Além de ser bom filho, bom aluno e ótimo contador de piadas, Noel tocava muito bem o violão. Suas criações eram interessantes, tanto pela insólita maneira de contar o dia-a-dia da cidade, espirituosa e mordaz, quanto pela levada, muito diferente, que ele obteve combinando os metais e cordas usados nos saraus das casas de família, nos teatros e cabarés, com o ritmo do rufar dos tambores, que ele ouvia desde a juventude, trazidos pelo vento dos morros para a cidade. As Pastorinhas, "Conversa de Botequim", "Feitiço da Vila", os sambas de Noel encantavam, aproximavam brancos, negros, velhos, jovens, ricos, pobres e... atraíam mulheres. Noel gostava tanto que se dava ao luxo de manter até quatro relacionamentos amorosos ao mesmo tempo.

SORTE E AZAR
Mas essa coisa de sorte e azar é mesmo pra gente desconfiar. Mesmo com tantas oportunidades e acertos, Noel também foi um azarado daqueles. Já no nascimento a vaca quase foi foi brejo. Teve que ser retirado à força da barriga de sua pobre mãe com a ajuda de um alicatão enorme de ferro, solução truculenta que lhe rendeu um queixo torto pra vida toda. Aos 15 anos percebeu que ia ficar baixinho e feio, magrelo, com aquele nariz grande e o queixo de menos. Não se detia, arrumava virtudes para compensar. Desenhava bem, tocava bem, escrevia bem, logo cativava platéias enormes em torno de si. Com seu charme frágil e elegante atraía muitas garotas, mas bem quando encontrou o amor de sua vida, a dançarina de cabaré Ceci, não pode consumá-lo. Foi obrigado a casar com outra, Linda, uma garota inexpressiva, com quem ele passou apenas algumas horas, numa noite quente de Carnaval. A moça era sobrinha do delegado e menor de idade, não teve jeito, ou casava ou ia para a prisão.

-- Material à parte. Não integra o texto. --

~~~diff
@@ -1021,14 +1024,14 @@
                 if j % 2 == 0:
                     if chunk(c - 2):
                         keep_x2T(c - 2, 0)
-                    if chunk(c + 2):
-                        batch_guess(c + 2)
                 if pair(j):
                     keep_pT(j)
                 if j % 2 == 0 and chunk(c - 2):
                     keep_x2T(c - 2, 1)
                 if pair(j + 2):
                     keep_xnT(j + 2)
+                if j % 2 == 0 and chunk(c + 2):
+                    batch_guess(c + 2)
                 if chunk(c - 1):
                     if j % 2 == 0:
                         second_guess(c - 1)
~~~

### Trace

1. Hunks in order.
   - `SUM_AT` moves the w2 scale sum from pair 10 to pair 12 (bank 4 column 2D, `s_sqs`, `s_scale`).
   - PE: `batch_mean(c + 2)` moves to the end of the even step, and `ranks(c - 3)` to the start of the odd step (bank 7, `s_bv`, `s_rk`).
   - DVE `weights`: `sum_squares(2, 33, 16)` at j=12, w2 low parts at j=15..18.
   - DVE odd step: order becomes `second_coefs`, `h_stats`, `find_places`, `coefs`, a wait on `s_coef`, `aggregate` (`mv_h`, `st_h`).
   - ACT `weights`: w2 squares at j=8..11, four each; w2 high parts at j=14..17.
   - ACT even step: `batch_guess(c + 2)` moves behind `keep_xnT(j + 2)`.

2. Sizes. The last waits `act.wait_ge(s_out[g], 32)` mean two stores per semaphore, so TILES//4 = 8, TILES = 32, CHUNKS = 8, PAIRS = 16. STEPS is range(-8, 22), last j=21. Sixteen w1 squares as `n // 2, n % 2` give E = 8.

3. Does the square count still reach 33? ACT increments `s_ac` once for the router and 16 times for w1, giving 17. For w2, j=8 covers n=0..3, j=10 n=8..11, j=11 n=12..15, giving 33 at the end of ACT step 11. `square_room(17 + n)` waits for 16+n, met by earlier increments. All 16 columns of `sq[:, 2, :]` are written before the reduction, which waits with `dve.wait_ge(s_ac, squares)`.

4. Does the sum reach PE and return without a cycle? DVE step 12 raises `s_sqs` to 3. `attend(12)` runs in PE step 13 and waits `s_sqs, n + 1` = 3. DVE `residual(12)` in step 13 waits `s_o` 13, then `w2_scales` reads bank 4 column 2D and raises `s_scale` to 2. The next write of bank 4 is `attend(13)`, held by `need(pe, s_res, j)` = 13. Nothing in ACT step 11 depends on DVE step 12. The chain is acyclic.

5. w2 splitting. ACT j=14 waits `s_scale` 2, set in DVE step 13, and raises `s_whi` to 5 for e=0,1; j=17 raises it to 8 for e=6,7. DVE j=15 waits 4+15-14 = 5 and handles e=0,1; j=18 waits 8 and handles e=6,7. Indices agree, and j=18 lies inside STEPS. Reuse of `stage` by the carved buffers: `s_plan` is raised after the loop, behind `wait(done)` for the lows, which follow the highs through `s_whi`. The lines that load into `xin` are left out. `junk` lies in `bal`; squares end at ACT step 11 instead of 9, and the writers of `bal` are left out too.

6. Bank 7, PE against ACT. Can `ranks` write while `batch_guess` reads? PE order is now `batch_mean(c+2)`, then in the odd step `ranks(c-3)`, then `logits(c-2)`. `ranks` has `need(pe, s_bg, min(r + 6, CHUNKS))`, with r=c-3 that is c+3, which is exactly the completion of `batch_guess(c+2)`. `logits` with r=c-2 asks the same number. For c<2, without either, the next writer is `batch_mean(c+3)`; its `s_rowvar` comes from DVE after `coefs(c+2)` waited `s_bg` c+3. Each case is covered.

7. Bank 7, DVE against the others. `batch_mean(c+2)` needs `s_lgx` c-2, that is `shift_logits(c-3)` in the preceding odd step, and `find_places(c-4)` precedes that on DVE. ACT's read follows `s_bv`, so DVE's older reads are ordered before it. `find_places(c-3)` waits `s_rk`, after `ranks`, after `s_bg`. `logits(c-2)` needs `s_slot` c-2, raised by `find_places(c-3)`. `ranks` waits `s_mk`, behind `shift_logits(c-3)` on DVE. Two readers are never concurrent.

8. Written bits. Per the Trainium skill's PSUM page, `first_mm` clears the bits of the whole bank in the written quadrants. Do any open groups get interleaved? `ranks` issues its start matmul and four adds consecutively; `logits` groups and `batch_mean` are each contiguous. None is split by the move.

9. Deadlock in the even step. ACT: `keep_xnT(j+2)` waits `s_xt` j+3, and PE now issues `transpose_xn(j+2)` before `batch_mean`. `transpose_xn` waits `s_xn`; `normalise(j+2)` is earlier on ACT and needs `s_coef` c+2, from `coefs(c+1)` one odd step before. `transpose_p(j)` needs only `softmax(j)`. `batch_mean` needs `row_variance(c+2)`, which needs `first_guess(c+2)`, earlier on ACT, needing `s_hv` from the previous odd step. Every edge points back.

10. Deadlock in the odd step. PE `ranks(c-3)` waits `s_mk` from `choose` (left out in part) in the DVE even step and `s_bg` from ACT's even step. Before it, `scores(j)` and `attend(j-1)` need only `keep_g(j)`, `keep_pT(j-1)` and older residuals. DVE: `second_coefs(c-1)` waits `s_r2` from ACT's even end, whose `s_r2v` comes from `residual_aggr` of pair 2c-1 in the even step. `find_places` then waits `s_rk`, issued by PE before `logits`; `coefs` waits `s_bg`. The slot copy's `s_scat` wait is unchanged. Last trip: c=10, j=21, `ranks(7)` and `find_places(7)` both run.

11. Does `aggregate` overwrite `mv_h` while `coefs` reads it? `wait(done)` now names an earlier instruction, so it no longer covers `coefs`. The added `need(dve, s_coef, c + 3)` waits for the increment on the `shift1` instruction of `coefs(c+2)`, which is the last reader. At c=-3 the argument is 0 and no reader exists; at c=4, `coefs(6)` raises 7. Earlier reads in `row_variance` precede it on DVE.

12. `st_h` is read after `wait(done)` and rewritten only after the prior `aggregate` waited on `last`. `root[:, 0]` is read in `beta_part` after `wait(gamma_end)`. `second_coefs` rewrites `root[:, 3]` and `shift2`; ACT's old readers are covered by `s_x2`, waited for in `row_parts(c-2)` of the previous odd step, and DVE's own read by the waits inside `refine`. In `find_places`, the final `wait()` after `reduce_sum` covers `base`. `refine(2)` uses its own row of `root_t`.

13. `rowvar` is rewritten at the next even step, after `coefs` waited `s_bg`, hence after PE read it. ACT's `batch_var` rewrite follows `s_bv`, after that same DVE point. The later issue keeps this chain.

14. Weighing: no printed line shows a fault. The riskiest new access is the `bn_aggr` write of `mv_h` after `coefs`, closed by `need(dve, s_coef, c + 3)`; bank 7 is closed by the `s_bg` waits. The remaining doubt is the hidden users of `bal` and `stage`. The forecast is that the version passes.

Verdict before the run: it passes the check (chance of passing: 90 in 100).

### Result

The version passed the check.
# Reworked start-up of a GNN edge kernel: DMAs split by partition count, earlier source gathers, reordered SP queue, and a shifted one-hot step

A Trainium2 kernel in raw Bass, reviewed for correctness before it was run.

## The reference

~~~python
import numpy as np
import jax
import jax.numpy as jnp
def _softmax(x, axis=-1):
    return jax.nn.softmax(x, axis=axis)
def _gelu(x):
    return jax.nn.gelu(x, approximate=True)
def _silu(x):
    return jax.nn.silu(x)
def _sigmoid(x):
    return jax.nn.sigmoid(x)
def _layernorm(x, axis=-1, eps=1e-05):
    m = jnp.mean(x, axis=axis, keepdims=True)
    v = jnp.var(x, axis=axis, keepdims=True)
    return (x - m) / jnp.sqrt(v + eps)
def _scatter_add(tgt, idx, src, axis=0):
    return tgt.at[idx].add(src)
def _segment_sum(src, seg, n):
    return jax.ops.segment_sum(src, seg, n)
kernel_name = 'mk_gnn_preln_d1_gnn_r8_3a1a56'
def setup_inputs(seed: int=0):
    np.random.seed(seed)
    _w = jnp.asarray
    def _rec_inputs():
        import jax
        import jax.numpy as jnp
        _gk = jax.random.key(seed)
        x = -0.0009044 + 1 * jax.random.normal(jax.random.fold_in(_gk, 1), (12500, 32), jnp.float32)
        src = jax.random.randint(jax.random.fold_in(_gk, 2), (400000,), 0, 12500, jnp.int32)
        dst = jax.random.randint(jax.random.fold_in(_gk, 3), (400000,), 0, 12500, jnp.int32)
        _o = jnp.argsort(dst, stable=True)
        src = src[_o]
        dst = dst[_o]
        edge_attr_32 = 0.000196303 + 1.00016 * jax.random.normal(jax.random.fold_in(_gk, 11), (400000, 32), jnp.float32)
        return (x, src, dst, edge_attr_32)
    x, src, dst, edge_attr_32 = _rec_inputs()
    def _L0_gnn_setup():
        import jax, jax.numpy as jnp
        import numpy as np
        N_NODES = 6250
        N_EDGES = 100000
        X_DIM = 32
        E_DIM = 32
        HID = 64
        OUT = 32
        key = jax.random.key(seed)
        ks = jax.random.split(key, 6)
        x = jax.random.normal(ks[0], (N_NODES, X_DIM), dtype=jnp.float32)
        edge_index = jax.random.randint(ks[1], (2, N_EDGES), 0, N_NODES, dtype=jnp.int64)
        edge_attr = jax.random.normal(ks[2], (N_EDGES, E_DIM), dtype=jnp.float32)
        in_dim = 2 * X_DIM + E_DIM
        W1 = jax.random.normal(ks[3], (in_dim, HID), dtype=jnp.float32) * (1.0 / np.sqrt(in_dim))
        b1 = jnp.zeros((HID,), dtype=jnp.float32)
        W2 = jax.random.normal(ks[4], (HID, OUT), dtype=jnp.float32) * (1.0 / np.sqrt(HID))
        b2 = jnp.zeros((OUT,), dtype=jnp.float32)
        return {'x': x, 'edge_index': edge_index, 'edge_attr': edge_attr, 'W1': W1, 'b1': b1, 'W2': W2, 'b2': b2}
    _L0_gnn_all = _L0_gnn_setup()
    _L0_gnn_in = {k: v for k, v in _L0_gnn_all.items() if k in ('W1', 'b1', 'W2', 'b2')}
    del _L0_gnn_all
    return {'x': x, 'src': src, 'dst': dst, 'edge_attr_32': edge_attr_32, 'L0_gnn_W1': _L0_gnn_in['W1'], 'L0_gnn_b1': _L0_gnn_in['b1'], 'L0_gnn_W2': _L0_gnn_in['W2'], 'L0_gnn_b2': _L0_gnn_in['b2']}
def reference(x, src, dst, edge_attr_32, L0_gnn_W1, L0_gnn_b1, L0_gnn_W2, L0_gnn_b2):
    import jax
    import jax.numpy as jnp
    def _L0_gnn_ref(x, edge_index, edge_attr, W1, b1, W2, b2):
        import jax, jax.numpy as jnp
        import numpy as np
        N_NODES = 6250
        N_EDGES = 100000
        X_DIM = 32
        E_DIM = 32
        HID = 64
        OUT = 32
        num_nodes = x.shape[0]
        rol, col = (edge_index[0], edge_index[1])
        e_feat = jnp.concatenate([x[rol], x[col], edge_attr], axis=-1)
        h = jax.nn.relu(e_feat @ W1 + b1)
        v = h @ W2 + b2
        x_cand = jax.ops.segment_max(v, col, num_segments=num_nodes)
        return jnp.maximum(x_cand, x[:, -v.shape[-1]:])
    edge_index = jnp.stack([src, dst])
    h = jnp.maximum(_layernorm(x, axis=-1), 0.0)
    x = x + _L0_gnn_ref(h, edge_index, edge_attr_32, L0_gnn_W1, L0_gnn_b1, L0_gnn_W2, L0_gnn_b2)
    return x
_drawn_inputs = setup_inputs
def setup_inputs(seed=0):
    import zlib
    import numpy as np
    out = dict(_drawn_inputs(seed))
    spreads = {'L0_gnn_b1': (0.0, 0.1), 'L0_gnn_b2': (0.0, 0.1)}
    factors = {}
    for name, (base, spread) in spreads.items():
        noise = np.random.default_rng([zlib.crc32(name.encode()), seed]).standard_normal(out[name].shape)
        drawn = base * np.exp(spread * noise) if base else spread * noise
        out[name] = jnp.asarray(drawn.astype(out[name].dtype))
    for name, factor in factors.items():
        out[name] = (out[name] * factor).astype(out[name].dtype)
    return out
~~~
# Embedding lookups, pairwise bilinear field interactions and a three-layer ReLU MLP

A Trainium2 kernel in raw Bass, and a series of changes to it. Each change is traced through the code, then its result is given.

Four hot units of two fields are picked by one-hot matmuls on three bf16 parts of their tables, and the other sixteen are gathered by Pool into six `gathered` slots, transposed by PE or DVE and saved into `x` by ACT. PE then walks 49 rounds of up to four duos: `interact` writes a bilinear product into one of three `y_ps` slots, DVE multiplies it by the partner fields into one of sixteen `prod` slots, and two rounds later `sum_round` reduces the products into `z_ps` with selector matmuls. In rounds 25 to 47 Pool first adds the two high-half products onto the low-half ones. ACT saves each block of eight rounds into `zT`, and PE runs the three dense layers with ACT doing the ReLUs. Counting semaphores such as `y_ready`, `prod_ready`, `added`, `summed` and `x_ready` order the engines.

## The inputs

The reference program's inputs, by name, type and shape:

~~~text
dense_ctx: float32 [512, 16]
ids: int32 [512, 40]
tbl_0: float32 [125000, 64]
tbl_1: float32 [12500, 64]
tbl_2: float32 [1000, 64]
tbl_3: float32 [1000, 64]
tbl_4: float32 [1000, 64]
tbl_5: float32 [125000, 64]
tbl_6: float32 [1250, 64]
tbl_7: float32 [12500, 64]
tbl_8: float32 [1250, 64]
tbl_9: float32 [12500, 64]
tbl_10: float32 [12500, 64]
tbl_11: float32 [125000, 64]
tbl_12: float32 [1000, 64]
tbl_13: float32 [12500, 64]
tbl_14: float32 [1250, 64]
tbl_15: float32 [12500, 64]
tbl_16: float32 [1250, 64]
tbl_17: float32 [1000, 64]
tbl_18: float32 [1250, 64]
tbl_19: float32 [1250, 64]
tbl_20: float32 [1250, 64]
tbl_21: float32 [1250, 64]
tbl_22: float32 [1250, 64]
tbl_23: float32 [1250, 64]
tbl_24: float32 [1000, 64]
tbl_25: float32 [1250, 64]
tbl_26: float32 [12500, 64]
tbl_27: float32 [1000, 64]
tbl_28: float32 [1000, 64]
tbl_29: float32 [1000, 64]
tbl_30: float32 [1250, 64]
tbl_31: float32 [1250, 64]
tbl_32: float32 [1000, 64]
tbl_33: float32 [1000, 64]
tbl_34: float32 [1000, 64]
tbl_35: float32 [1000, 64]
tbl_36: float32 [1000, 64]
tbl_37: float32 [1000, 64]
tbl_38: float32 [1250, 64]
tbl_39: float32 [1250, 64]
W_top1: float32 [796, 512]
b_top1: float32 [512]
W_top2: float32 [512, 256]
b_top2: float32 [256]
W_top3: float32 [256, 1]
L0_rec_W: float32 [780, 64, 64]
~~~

Casou e ficou com as duas, o que não foi uma idéia muito saudável. Ele já era fraco, comia pouco pra não sujar a roupa, vivia na rua, pegando chuva e orvalho. Ganhava dinheiro na Lapa e na Cinelândia, gastava no mangue e nos morros, pagando bebida e fazendo duelos musicais com Cartola, Ismael Silva, Wilson Batista e muitos outros amigos sambistas. Se apresentava várias vezes na mesma noite, andava muito, se divertia, amava e se cansava demais. Depois de uma série de gripes mal curadas, dormindo quase todo dia fora de casa, Noel pegou (dizem que da própria Ceci, sua grande paixão) uma doença até então incurável, a tuberculose, e morreu subitamente, aos 26 anos, deixando desolados amores, amigos, familiares e milhares de outras pessoas, sem ter ideia de que se tornaria um mito, suas músicas sendo tocadas e cantadas para sempre, em muitas línguas, ao longo das gerações.